Band Alignment of Plasma-Enhanced ALD High-k Dielectrics on Gallium Nitride

GaN-based transistors have shown immense promise because of their high saturation velocity and breakdown field, but their performance is limited by the high gate leakage. This limitation is mitigated with the use of metal/high-$k$ oxide/III-N structures. This experiment investigates three promising high-$k$ dielectrics deposited by plasma enhanced ALD: Al$_{2}$O$_{3}$, HfO$_{2}$, and La$_{2}$O$_{3}$. The band gaps of these materials are 6.5eV, 5.8eV, and 4.3eV, while the dielectric constants are 9, 20, and 27, respectively.
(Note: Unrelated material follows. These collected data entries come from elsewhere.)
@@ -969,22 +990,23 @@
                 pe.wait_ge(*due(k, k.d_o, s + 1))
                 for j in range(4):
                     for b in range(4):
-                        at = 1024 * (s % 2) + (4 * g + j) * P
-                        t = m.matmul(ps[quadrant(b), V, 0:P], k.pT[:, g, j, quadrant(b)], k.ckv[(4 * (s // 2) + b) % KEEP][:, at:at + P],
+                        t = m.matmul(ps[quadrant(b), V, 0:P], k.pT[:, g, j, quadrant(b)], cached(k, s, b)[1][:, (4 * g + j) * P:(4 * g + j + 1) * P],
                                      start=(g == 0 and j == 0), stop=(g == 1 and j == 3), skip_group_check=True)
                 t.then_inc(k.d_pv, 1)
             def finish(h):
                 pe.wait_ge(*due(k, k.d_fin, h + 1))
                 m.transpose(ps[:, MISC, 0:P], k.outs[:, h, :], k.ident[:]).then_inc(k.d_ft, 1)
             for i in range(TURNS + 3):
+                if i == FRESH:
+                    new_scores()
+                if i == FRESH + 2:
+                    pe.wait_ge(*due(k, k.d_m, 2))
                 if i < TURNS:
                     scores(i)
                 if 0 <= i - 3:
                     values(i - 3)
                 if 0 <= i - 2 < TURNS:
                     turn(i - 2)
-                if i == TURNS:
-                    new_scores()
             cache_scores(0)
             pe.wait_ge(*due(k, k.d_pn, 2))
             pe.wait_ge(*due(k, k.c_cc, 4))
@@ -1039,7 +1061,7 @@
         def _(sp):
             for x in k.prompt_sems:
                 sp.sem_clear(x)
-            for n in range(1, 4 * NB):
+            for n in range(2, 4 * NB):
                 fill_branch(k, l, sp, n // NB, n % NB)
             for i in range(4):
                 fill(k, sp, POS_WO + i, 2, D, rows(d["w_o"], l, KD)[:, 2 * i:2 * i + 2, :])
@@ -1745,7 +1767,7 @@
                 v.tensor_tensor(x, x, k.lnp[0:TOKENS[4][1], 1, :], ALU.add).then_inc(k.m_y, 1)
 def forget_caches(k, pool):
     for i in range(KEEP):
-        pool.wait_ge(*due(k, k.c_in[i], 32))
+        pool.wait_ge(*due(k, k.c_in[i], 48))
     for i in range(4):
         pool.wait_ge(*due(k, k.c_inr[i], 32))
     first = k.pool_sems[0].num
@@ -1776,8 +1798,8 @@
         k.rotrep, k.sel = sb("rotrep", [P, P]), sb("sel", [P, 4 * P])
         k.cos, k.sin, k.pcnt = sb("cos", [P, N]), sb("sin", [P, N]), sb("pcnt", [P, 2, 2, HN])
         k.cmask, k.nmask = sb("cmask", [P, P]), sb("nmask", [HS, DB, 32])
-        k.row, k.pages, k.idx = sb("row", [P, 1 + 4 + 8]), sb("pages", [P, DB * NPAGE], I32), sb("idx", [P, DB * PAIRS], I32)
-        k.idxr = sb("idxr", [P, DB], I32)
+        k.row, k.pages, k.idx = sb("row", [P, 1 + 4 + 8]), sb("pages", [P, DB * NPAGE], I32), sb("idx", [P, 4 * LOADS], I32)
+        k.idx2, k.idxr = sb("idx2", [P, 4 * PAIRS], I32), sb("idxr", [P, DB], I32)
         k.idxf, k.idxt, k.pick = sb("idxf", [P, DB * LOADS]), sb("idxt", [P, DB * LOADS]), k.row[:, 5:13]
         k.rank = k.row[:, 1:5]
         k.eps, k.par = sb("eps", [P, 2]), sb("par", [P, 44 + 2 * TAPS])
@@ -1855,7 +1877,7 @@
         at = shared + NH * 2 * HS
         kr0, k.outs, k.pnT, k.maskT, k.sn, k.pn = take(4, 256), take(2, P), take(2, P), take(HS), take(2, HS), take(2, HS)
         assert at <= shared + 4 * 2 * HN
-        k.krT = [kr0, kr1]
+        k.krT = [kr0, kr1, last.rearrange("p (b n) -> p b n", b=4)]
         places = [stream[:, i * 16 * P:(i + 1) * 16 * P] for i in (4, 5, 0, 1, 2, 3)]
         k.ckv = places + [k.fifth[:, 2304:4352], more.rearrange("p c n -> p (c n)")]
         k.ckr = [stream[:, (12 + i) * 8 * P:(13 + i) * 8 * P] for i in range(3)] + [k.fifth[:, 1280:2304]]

The large band gap associated with Al$_{2}$O$_{3}$ reduces the leakage current; however, the lower dielectric constant increases the equivalent oxide thickness. The band alignment of the high-$k$ oxide/GaN interface plays a critical role in determining the confinement properties of semiconductor carriers and ultimately device performance. In situ photoemission gave valence band offsets for Al$_{2}$O$_{3}$, HfO$_{2}$, and La$_{2}$O$_{3}$ with GaN as 1.8eV, 1.3eV, and 0.9eV. The results are described by the charge neutrality level and interface dipole models. We also investigated the use of Al$_{2}$O$_{3}$ as an interfacial passivation layer between HfO$_{2}$ and GaN. This research is supported by the Office of Naval Research.